RF: Was it easy at that point, with name actors, to get funding?
KA: We went to the Hollywood Reporter. And… nothing. We were trying to capture any momentum to get financing. We went out with a press release — it was publicly known! The frustration of the time that passes, when these things don’t come together… It’s difficult, I imagine, for them to keep their names attached.
RF: So it’s reality check time. You’ve written a script. Many months have passed, and you haven’t been able to get it financed. Obviously the movie got made. How did you do it? How did you close the gap in funding?
KA: The script was written to be a bit of a bigger movie. And even though I had that faith element, it was bigger. And genre. Bigger set pieces, a lot more scenes.
Antonio and I regrouped and tried to figure out how to make this movie for a lot cheaper, as cheap as we could make it for. It was about a $4.2 million budget at that time. I knew Jesse and Justin were willing to go make this movie if we didn’t lose the quality of what we were looking to do.
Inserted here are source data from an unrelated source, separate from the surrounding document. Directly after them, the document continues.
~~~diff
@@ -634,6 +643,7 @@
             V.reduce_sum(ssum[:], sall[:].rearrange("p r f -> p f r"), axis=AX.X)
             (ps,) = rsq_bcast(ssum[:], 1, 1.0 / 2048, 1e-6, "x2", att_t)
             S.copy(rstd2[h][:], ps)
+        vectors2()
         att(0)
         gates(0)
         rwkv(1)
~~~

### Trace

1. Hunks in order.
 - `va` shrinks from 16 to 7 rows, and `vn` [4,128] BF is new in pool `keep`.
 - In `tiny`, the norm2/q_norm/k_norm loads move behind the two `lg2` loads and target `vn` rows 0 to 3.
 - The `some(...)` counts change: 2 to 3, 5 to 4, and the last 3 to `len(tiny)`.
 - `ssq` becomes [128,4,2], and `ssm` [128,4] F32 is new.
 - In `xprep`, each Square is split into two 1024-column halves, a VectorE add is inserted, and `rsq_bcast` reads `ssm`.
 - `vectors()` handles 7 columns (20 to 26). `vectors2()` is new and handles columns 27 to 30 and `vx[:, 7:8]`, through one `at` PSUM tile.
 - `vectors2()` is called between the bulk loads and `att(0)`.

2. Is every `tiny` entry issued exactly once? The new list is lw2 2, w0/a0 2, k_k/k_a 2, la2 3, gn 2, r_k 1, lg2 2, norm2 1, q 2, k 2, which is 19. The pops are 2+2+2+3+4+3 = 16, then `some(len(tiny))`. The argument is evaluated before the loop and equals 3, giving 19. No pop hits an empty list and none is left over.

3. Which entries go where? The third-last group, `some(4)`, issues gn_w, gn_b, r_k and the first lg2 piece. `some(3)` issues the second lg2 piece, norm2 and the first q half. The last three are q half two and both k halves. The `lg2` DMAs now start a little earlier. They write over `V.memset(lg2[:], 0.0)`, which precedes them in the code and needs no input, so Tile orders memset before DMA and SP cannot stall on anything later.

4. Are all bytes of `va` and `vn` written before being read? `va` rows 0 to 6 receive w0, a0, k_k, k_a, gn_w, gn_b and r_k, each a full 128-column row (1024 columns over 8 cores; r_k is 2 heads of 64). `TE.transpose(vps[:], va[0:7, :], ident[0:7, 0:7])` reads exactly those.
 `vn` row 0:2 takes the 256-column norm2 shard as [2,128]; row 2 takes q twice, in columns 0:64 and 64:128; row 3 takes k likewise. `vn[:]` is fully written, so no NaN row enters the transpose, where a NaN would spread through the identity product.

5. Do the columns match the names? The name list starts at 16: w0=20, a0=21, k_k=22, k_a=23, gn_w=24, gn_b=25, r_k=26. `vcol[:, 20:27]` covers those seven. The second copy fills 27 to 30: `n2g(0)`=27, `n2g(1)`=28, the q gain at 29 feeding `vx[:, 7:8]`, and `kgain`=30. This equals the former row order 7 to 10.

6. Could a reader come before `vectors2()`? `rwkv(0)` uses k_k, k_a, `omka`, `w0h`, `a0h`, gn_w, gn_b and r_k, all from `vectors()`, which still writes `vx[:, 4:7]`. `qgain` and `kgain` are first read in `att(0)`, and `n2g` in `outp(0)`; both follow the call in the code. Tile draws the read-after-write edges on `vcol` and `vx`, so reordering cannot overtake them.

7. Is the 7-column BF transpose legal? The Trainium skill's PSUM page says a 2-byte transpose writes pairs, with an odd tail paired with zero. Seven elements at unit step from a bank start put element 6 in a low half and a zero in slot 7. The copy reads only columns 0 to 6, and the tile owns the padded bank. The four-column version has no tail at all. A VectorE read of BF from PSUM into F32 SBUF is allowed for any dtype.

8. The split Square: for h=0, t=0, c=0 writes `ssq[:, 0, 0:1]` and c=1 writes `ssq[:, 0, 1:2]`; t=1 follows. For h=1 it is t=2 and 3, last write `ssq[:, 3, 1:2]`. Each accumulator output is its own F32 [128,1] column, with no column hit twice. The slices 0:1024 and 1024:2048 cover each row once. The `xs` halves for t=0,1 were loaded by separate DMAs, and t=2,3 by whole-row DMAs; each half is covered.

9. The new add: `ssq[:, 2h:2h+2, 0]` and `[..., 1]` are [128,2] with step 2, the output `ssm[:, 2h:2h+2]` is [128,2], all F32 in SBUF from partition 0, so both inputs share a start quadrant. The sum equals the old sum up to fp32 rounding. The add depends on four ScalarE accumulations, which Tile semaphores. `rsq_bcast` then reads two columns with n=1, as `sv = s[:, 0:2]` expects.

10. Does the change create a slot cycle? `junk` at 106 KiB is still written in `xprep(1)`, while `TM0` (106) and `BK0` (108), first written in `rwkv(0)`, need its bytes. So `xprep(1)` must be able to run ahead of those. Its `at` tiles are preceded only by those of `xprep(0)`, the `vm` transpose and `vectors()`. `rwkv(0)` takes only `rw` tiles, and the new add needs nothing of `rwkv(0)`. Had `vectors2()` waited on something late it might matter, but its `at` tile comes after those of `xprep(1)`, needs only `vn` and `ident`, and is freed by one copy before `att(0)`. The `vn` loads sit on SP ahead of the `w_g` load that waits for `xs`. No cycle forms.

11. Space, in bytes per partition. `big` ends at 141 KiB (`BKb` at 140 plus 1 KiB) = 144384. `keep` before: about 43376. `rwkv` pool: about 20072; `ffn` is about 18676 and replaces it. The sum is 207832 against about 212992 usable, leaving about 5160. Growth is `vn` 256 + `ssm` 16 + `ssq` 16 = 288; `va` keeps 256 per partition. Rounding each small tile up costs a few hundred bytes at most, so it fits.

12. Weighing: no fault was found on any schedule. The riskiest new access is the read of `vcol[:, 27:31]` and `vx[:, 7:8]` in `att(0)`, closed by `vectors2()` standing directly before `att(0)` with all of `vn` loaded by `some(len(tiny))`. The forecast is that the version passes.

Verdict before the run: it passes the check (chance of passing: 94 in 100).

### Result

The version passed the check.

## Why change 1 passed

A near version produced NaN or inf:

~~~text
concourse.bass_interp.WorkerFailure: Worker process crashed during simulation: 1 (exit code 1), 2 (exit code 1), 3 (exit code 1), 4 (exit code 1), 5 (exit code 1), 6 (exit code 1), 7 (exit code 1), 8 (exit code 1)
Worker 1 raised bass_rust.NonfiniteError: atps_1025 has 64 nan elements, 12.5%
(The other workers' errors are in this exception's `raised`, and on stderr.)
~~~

So with that confidence, knowing they were still there, we tried to rearrange the material. I learned budgeting and scheduling at the Shooting Gallery. We reduced scenes, reduced locations, reduced characters, everything! Reduce, reduce, reduce — without compromising the film we ultimately wanted to make.
That was a very difficult exercise. When we felt like we had the material there, I went out to find a line producer (ultimately, Per Melita, a producer on Sangre de Mi Sangre and Roger Dodger) who could come up with a budget that was close to a million dollars. I knew it was almost impossible. And it’s a lot of money, but still, this a big movie.
RF: You kept a lot.
KA: It is what it is. Making movies is expensive. Traveling from Europe, on planes. And it’s a period piece. And nightclubs. And the Hasidic community…
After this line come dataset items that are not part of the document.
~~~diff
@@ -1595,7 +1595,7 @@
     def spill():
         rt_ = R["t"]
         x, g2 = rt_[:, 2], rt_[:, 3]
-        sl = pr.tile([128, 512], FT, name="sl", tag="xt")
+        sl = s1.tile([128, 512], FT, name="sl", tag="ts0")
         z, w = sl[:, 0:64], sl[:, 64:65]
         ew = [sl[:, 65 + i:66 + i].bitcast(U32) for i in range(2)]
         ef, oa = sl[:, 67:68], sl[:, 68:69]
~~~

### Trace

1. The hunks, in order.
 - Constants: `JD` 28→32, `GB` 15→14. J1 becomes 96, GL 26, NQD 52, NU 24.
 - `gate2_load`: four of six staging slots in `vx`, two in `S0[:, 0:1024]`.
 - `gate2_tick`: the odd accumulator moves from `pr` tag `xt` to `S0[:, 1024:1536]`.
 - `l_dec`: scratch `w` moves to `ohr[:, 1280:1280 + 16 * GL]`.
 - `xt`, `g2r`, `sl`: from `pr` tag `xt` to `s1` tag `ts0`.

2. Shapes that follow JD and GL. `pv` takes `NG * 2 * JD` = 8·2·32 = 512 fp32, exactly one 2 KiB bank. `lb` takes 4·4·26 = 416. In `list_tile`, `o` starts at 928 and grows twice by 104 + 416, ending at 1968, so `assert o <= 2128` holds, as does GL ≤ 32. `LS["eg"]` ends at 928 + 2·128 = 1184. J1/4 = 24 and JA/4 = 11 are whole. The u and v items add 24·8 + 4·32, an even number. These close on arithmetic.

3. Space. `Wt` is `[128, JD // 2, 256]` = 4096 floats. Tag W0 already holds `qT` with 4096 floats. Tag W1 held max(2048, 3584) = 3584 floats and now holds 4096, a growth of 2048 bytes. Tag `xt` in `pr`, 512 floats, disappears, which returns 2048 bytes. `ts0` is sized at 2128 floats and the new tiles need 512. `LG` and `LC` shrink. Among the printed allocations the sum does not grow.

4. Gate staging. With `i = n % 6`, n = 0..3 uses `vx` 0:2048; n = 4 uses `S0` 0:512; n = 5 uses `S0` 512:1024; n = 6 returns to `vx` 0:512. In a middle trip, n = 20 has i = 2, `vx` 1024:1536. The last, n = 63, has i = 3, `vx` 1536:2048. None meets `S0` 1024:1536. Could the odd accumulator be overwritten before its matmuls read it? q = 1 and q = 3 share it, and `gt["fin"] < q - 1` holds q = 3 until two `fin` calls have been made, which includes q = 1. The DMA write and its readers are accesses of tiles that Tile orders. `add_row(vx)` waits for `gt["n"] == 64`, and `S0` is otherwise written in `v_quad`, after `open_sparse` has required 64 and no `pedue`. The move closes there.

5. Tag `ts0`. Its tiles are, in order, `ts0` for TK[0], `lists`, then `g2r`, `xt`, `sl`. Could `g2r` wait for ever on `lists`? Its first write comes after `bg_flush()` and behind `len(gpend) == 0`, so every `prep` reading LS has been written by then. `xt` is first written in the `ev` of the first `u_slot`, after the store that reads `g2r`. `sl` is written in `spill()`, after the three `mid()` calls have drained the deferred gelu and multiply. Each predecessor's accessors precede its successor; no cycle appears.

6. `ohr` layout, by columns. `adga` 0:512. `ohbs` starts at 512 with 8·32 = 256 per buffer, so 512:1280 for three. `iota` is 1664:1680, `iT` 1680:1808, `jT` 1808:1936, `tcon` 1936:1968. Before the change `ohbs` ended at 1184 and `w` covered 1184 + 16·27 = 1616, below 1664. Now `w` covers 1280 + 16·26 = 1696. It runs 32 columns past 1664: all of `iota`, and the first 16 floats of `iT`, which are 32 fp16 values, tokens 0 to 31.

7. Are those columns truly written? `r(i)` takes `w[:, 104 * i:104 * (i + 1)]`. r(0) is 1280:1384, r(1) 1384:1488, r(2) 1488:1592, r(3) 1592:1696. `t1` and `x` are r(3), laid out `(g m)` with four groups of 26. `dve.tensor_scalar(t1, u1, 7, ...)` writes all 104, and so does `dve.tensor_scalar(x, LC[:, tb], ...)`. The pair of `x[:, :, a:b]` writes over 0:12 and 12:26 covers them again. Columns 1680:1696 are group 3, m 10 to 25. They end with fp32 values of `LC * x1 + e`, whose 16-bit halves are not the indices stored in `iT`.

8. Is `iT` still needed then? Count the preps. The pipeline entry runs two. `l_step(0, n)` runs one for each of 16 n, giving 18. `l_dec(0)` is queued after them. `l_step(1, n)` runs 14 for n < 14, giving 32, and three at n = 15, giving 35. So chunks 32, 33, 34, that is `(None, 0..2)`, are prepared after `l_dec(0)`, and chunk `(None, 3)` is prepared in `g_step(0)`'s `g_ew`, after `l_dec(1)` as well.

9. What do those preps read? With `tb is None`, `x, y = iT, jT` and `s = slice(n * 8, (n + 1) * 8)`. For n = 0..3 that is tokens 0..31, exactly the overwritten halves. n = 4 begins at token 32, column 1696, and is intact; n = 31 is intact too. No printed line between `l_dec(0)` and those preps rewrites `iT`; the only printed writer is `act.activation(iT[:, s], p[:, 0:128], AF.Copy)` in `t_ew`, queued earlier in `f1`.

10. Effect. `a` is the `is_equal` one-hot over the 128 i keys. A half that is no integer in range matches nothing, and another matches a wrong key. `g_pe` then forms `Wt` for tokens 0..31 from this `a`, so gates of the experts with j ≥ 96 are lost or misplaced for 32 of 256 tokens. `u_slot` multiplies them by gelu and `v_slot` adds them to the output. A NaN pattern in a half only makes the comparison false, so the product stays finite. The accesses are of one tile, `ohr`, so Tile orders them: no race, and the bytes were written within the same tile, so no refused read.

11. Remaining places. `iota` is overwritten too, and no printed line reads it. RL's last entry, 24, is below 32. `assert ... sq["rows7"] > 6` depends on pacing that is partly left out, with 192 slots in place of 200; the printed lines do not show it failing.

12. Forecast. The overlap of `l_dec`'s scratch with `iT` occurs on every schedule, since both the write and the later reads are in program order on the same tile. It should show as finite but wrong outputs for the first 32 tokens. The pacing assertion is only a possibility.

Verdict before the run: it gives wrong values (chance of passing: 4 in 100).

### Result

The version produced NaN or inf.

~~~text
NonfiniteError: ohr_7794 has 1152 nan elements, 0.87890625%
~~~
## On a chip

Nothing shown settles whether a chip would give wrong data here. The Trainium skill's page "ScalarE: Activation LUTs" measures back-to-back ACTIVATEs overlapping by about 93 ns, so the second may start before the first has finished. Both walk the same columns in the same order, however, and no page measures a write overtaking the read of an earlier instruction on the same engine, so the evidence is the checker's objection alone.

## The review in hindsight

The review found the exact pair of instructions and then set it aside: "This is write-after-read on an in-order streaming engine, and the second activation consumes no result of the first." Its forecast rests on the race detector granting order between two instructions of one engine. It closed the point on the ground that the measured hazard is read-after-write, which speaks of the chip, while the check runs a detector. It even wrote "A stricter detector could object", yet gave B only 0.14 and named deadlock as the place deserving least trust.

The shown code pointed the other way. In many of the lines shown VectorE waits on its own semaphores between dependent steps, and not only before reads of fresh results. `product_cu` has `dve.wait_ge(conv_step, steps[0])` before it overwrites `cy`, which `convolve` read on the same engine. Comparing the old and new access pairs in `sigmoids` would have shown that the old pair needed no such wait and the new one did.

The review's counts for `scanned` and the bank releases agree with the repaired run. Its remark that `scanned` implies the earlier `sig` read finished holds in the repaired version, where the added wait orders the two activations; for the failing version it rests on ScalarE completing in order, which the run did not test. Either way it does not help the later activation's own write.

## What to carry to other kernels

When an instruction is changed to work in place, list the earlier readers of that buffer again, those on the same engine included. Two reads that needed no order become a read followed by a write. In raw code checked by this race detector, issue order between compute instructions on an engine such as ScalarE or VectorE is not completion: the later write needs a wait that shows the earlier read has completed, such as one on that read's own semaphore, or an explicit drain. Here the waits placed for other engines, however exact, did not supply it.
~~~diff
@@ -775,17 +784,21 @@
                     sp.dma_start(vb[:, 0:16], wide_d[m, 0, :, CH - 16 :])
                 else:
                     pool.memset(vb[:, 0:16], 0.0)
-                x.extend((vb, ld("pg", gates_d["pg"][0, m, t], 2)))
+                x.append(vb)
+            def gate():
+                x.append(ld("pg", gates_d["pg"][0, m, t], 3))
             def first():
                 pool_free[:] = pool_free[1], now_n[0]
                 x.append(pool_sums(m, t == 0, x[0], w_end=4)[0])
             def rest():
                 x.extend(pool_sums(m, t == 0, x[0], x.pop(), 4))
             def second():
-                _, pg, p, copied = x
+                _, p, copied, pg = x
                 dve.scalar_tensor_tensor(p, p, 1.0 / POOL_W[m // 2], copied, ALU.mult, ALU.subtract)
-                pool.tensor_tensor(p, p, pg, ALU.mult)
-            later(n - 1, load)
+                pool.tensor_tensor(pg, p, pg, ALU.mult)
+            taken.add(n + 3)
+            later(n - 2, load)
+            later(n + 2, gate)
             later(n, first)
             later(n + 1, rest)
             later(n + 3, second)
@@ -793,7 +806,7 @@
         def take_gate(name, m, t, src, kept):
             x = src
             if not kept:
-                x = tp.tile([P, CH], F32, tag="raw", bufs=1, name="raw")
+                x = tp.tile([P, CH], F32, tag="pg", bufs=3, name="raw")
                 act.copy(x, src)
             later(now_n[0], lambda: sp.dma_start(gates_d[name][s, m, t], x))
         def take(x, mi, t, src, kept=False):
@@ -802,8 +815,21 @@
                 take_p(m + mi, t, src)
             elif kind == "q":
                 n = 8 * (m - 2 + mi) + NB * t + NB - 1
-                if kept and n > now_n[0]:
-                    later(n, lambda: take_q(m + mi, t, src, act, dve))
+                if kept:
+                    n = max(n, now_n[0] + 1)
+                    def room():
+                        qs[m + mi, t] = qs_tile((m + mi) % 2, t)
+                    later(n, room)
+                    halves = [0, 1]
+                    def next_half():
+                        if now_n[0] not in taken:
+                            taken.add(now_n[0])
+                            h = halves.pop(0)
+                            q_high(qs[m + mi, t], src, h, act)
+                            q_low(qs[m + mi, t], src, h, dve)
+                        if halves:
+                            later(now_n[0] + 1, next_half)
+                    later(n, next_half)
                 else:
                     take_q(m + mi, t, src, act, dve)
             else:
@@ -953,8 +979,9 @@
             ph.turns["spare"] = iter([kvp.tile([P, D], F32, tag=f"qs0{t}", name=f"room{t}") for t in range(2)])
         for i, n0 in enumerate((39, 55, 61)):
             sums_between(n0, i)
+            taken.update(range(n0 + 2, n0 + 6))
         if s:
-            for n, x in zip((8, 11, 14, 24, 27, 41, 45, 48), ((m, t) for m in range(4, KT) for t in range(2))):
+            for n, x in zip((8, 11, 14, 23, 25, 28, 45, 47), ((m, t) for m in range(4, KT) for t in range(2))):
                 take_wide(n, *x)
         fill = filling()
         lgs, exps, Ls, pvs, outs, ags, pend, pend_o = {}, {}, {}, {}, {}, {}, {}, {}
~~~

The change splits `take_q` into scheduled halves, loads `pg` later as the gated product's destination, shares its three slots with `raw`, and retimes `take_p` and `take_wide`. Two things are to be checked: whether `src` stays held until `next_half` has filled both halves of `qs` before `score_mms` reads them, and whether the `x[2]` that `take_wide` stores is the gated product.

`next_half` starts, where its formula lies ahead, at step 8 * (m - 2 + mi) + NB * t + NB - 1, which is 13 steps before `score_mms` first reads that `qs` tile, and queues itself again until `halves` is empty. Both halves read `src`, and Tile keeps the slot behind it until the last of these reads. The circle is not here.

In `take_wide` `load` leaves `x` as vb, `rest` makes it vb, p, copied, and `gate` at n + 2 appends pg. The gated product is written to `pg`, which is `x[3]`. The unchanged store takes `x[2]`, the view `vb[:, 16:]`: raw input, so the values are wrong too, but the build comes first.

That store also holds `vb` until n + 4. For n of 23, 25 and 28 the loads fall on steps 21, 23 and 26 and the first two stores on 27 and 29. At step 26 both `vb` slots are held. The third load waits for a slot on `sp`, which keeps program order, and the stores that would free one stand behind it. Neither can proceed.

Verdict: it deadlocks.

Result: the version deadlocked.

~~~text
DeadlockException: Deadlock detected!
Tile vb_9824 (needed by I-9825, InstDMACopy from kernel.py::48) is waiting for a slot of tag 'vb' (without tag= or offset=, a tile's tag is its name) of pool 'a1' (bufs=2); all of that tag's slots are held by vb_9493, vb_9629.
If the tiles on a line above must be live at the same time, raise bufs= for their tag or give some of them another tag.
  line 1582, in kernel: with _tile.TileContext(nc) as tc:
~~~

RF: Even with a budget within reach, at $1 million, it’s still a tough sell, right? Who wants to see a drama about drug smuggling with Hasidic Judaism at its core?
KA: The only reason there’s money in this movie is because they’re my mother, or they believed in Danny. Danny said he could come up with certain amount of money, $900,000, if I could get $100,000. I got the $100,000 from my mother. God bless her, she believed in me. The fact that people wouldn’t get it as a ‘sell,’ or that Hollywood wouldn’t respond to making this, or most financiers or independent producers wouldn’t understand that this is material that could be entertaining and should be made, that can’t hold you back from making your movie.
The crash happened (in September 2008), and we lost a quarter of our financing. I went after every producer that I knew. Jen Gatien, who was an old friend of mine, came in and was able to come up with that last piece, a quarter million dollars, and greenlit the movie.
RF: This is now two years after Jesse Eisenberg first signed up and you’re in production.
KA: We ended up shooting this in January 2009, in the freezing cold, two years to the day, almost, after Jesse was attached to the film.
I know it sounds like it went perfect, it was far from that. It was a difficult-as-hell shoot on this budget level. There’s no trailers, there’s no anything like that on a movie like this. We had 18 days, and two second-unit days, one in Amsterdam. Everyone was passionate about the kind of movie we were going to make. These guys’ voices were in this film — this is their movie, they owned it.
RF: Holy Rollers was picked up after screening at Sundance in January, it opens Friday in New York City. And that brings us here, to a rooftop in Manhattan.
KA: I’m very excited about this screening. If this wasn’t coming out right now, I’d be in therapy. I don’t have to go to therapy now.
“Holy Rollers” played as part of the Rooftop Film 2010 Summer Series. If you missed our sneak preview, you can see the film in New York City starting May 21 at Landmark Sunshine Theater.